Acolheram a "grande transformação” (Polanyi) ao anular a
ética, marginalizar a política e instaurar como único eixo estruturador de toda
a sociedade a economia; de uma economia de mercado passou-se a uma sociedade de
mercado, descolando a economia real da economia financeira especulativa, esta
comandando aquela.
Confundiram desenvolvimento com crescimento, aquele como o
conjunto de valores e condições que permitem o desabrochar da existência humana
e este como mera produção de bens a serem comercializados no mercado e
consumidos. Entendem a sustentabilidade como a maneira de garantir a
continuidade e a reprodução do mesmo, das instituições, das empresas e de
outras instâncias, sem mudar sua lógica interna e sem questionar os impactos
que causam sobre todos os serviços ecossistêmicos. São reféns de uma concepção
antropocêntrica, quer dizer: todos os demais seres somente ganham sentido na
medida em que se ordenam ao ser humano, desconhecendo a comunidade de vida,
também gerada, como nós, pela Mãe Terra. Entretém uma relação utilitarista com
todos os seres, negando-lhes valor intrínseco e por isso como sujeitos de
respeito e de direitos, especialmente o planeta Terra.

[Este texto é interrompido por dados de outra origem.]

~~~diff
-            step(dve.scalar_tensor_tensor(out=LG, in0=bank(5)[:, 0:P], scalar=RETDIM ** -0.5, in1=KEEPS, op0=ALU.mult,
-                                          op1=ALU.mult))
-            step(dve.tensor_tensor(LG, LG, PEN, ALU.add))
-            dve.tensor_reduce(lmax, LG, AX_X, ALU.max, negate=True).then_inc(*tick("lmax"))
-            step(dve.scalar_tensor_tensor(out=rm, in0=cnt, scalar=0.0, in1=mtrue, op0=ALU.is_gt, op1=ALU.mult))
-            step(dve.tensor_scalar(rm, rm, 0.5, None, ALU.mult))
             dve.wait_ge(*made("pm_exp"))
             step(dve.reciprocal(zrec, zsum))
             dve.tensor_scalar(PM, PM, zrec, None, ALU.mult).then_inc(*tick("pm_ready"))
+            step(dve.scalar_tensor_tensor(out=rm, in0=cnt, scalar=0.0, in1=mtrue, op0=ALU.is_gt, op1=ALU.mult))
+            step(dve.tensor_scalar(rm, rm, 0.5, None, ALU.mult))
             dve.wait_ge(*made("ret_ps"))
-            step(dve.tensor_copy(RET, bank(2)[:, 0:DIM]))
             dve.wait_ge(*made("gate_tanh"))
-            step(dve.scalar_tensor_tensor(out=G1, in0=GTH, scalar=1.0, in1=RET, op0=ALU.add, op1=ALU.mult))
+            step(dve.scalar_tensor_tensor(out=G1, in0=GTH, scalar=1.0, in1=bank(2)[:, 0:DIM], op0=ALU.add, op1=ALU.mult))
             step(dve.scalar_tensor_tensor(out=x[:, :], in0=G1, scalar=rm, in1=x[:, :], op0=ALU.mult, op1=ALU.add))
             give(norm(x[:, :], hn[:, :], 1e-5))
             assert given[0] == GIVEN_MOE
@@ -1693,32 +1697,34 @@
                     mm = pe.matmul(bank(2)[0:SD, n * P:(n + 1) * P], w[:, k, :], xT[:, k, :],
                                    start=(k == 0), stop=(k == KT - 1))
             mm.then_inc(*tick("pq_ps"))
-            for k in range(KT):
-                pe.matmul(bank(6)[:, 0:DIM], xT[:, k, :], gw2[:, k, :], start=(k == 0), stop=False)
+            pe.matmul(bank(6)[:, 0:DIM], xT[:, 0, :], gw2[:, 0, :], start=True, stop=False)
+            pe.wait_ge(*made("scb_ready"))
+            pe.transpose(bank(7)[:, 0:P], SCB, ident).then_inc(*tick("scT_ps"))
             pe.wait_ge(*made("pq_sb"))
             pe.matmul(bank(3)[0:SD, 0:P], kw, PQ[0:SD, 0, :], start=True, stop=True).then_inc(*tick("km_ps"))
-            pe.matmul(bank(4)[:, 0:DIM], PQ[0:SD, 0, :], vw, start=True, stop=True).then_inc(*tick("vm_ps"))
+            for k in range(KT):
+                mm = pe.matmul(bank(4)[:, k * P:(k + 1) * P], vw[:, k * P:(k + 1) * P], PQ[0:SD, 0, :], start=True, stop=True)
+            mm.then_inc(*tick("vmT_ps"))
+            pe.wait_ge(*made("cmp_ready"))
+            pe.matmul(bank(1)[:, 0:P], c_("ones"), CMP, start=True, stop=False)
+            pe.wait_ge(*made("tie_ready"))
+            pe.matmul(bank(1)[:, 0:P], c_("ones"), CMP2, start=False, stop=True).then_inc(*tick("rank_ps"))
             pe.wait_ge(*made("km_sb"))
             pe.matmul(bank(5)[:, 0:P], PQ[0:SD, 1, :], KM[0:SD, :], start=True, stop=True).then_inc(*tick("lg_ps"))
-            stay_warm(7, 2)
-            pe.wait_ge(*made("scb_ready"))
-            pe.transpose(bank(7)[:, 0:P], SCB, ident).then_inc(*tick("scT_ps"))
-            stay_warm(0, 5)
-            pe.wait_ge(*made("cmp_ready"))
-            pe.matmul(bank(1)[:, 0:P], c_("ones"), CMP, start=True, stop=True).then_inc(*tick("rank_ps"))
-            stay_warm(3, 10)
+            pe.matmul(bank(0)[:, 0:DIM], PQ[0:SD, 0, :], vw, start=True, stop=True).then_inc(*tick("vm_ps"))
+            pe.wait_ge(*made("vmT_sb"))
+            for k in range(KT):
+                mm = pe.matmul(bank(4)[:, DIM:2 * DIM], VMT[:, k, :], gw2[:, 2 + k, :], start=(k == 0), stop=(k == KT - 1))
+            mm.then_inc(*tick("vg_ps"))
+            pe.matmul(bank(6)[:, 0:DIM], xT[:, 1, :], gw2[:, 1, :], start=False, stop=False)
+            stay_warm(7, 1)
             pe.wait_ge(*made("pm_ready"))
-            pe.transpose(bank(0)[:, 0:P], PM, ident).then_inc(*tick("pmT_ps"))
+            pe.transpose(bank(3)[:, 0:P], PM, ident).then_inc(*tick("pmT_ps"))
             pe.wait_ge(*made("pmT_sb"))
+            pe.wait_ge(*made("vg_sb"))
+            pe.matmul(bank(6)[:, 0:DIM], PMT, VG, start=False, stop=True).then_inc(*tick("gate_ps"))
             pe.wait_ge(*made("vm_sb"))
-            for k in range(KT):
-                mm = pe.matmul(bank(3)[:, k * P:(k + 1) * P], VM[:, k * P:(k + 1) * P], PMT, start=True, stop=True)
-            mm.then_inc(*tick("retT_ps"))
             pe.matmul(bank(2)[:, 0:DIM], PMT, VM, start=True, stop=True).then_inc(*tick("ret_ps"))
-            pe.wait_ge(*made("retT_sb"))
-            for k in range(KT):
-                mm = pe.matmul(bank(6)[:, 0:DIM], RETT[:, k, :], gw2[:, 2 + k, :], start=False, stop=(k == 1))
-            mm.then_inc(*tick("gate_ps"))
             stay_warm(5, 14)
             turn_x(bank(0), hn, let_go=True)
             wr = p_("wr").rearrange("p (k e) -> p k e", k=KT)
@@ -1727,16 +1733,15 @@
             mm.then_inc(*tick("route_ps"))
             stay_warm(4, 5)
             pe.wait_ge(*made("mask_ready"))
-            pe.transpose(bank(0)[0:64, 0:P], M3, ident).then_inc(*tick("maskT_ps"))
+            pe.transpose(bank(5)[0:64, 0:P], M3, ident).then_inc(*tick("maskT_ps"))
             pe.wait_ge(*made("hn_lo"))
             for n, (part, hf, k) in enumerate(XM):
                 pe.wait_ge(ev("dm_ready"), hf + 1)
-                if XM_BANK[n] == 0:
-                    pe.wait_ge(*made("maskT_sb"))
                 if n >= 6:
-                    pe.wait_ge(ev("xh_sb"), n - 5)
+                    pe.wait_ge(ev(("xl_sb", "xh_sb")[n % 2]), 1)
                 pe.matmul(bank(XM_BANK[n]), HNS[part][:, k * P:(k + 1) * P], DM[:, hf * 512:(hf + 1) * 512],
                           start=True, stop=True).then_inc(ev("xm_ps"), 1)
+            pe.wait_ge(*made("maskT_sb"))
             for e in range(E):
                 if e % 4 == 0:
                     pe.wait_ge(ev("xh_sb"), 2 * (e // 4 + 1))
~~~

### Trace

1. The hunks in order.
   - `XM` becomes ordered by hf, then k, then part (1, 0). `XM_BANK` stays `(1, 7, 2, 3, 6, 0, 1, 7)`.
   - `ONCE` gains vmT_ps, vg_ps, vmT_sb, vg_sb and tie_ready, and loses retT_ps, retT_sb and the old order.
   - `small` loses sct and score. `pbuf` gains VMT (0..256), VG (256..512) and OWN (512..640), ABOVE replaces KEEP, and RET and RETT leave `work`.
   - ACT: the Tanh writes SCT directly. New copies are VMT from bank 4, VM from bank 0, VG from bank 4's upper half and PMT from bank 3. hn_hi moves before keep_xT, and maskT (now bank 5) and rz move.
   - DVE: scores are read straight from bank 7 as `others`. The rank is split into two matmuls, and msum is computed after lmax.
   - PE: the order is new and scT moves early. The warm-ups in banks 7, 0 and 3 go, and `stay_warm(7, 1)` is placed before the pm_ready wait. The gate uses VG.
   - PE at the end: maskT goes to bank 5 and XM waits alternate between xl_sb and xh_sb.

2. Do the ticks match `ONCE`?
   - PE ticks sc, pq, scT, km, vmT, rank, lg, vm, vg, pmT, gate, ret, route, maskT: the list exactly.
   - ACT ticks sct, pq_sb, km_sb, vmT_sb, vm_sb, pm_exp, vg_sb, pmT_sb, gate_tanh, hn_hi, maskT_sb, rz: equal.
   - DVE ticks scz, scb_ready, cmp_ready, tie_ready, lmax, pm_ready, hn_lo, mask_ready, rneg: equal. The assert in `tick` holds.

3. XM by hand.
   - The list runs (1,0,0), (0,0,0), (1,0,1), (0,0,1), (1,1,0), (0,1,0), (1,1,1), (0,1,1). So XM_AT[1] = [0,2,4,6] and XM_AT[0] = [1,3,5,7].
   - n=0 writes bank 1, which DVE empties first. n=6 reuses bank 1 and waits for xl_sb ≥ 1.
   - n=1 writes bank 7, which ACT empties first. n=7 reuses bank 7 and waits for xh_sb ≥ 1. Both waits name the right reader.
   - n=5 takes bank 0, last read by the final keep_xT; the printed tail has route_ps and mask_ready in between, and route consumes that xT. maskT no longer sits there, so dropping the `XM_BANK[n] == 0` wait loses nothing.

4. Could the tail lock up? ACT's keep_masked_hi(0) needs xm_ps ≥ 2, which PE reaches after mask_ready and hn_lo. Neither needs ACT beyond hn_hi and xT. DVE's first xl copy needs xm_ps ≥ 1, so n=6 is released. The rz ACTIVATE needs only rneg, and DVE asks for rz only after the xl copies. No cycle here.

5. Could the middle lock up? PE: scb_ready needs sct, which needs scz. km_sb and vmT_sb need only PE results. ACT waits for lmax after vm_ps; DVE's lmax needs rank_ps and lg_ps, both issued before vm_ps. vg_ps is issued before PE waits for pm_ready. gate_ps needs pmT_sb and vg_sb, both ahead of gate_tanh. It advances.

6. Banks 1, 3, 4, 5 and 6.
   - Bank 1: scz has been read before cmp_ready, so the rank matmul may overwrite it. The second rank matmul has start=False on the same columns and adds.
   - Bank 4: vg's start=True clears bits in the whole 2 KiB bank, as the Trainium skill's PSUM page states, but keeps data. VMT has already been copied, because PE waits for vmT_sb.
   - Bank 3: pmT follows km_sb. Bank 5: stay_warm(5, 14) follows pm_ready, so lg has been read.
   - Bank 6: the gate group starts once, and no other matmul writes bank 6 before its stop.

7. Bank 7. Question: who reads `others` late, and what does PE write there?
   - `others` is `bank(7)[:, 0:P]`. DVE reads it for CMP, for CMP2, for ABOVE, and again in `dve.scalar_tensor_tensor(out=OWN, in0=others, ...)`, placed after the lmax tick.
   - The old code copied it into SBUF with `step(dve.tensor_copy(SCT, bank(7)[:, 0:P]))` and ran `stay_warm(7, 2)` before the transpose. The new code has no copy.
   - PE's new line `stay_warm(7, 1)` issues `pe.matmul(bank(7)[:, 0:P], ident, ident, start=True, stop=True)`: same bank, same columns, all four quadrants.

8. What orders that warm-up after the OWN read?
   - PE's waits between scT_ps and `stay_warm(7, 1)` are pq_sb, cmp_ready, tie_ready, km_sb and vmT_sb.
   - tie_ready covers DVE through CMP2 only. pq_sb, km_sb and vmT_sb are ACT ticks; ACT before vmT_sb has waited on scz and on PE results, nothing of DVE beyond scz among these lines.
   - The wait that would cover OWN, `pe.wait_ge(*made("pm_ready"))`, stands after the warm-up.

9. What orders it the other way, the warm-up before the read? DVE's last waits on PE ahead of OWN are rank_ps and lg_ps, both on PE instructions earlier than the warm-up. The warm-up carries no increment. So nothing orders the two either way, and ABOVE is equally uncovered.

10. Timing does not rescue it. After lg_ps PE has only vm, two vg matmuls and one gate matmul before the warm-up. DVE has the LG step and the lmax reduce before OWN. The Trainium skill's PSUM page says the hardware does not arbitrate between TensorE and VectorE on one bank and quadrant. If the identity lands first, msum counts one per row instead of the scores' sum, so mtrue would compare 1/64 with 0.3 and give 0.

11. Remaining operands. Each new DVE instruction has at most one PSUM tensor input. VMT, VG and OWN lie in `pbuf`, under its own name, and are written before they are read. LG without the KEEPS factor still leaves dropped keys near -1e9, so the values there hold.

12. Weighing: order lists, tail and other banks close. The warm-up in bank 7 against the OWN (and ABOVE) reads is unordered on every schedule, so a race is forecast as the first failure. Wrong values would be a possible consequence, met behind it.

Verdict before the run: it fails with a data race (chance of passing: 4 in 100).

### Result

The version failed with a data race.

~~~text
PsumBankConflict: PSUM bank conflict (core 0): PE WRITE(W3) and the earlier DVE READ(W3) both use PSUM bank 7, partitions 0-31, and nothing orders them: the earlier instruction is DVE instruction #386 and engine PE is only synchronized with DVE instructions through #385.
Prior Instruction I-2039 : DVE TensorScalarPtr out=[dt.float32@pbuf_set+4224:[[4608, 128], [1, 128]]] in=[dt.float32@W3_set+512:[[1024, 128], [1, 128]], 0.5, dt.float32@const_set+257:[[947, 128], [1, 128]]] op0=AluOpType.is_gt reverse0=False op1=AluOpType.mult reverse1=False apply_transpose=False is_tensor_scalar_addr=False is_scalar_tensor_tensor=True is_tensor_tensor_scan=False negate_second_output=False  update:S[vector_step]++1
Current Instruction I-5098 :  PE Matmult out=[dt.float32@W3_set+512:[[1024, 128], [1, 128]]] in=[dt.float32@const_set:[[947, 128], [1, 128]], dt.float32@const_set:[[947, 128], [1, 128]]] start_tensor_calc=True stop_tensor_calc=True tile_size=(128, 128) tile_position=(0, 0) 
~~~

Por considerar tudo pela ótica do econômico que se rege pela
competição e não pela cooperação, aboliram a ética e a dimensão espiritual na
reflexão sobre o estilo de vida, de produção e de consumo das sociedades. Sem
ética e espiritualidade, nos fizemos bárbaros, insensíveis à paixão de milhões
de milhões de famintos e miseráveis. Por isso impera radical individualismo,
cada país buscando o seu bem particular por em cima do bem comum global, o que
impede, nas Conferências da ONU, consensos e convergências na diversidade. E,
assim, hilariantes e alienados, rumamos ao encontro de um abismo, cavado por
nossa falta de razão sensível, de sabedoria e de sentido transcendente da
existência.
Com estas insuficiências conceptuais, jamais sairemos bem
das crises que nos assolam. Este era o clamor da Cúpula dos Povos que
apresentava alternativas de esperança. Na pior das hipóteses, a Terra poderá
continuar mas sem nós. Que Deus não o permita, porque é "o soberano amante da
vida” como atestam as Escrituras judaico-cristãs.